2.3.4 Identification of bacteria
DNA was extracted from each bacterial isolate cultured on nutrient agar and amplified using
the REDExtract-N-AmpTM Plant PCR kit (Sigma-Aldrich®) as per manufacturer’s
instructions. Primers targeted the variable portion of the 16S rRNA gene (F27 5'
AGAGTTTGATCCTGGCTCAG 3', R1494 5' CTACGGTTACCTTGTTACGAC 3'). PCR parameters were: 94°C for 3 min followed by 30 cycles of; 94°C for 1 min; 57°C for 1 min; 72°C for 2 min then 10 min at 72°C. PCR was performed using an Icycler (Bio-Rad
Laboratories, Inc.) and products were visualised by agarose gel (1%, 1 x TAE) electrophoresis.
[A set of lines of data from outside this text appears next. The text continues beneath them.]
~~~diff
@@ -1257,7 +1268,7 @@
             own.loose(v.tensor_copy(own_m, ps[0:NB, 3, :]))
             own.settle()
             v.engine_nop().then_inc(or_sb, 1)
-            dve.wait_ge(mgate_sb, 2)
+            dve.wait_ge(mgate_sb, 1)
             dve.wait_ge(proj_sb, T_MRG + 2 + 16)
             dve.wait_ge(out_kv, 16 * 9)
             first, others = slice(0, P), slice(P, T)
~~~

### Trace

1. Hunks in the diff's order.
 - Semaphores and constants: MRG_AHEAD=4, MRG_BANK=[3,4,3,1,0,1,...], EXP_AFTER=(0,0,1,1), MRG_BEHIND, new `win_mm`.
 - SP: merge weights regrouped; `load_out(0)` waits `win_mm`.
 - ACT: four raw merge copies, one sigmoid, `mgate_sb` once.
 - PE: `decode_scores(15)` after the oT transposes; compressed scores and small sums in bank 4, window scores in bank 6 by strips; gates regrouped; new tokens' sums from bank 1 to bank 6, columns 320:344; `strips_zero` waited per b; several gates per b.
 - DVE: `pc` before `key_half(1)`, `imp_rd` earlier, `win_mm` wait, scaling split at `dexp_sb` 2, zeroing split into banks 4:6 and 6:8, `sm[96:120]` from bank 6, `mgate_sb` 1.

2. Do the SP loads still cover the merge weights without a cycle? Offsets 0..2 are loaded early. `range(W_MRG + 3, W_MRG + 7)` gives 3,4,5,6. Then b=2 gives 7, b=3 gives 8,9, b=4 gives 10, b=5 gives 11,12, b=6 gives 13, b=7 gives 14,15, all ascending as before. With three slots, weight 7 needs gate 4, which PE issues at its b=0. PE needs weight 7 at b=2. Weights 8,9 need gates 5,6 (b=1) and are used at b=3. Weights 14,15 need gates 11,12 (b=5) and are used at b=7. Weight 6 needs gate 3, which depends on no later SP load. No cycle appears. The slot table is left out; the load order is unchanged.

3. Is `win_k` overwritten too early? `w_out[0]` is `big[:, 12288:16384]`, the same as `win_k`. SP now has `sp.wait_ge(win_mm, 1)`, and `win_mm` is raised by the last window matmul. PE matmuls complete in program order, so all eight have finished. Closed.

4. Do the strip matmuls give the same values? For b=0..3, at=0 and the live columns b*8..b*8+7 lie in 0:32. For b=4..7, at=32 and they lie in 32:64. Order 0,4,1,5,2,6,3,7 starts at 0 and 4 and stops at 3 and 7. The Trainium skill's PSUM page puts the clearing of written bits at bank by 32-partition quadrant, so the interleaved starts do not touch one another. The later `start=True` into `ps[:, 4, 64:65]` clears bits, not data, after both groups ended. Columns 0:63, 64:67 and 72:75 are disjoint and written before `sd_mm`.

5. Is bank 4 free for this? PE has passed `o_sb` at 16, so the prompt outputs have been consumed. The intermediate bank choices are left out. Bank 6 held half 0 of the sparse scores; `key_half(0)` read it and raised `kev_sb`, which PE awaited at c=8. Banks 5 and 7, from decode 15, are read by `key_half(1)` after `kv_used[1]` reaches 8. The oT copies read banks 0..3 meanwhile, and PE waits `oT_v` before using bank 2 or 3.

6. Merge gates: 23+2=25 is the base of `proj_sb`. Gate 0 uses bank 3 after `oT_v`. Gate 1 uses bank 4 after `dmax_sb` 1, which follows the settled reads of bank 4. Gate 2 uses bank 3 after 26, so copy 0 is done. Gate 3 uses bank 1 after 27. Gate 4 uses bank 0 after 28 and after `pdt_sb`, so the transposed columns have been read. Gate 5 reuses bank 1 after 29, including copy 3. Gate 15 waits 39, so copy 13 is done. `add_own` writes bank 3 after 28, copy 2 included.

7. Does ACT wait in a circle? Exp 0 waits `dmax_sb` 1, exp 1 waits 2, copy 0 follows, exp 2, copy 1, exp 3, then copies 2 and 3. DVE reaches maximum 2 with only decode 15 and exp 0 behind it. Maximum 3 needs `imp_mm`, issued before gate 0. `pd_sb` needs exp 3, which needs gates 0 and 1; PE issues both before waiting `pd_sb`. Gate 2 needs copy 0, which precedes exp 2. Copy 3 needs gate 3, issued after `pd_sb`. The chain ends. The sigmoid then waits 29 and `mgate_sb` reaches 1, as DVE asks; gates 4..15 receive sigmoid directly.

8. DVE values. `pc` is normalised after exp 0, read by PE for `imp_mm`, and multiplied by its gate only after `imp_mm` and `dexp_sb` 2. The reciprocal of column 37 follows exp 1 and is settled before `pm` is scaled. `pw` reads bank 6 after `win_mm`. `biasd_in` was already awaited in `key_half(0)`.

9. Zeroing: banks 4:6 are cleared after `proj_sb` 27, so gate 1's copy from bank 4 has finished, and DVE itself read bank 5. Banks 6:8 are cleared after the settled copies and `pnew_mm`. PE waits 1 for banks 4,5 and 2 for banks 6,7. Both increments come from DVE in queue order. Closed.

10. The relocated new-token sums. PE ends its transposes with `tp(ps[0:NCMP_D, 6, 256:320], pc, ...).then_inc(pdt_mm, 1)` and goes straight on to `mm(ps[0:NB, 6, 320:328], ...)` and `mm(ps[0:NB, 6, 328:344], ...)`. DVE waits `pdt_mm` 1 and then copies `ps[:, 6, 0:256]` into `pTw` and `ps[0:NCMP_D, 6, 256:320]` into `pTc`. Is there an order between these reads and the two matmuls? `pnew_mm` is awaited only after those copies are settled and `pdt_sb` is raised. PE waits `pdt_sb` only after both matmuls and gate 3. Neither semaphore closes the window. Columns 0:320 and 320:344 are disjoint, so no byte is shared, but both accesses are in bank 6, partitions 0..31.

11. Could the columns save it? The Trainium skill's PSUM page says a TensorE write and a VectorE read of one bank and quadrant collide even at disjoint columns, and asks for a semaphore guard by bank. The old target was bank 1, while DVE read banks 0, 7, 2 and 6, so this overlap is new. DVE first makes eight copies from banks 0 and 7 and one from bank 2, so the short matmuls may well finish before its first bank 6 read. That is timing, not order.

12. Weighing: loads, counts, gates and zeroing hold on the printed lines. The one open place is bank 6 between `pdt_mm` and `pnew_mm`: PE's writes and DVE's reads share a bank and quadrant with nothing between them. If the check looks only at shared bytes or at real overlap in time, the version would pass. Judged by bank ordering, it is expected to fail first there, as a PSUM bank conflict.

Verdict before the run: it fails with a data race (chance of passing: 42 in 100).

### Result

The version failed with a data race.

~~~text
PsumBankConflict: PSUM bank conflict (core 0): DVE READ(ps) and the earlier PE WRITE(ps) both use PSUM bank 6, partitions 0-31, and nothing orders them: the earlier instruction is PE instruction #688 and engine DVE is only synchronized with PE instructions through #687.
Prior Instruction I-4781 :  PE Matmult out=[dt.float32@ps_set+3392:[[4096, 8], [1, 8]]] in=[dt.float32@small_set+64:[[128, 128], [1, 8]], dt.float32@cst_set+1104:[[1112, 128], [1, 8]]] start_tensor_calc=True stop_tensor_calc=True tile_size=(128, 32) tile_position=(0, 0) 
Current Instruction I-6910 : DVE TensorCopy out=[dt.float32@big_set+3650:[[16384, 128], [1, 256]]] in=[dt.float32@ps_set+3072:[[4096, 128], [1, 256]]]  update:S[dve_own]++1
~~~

Sequencing was performed using Big Dye Terminator v3.1 (Applied
Biosystems™) and PCR cleanup with CleanSEQ® (Agencourt Bioscience Co.). An ABI Prism
3130xl Genetic Analyzer (Applied Biosystems™) was used to generate sequences. Sequences were analysed using Sequencher 4.9 (Gene Codes Co.) software and identifications made
using EzTaxon2.1 (Chun et al., 2007).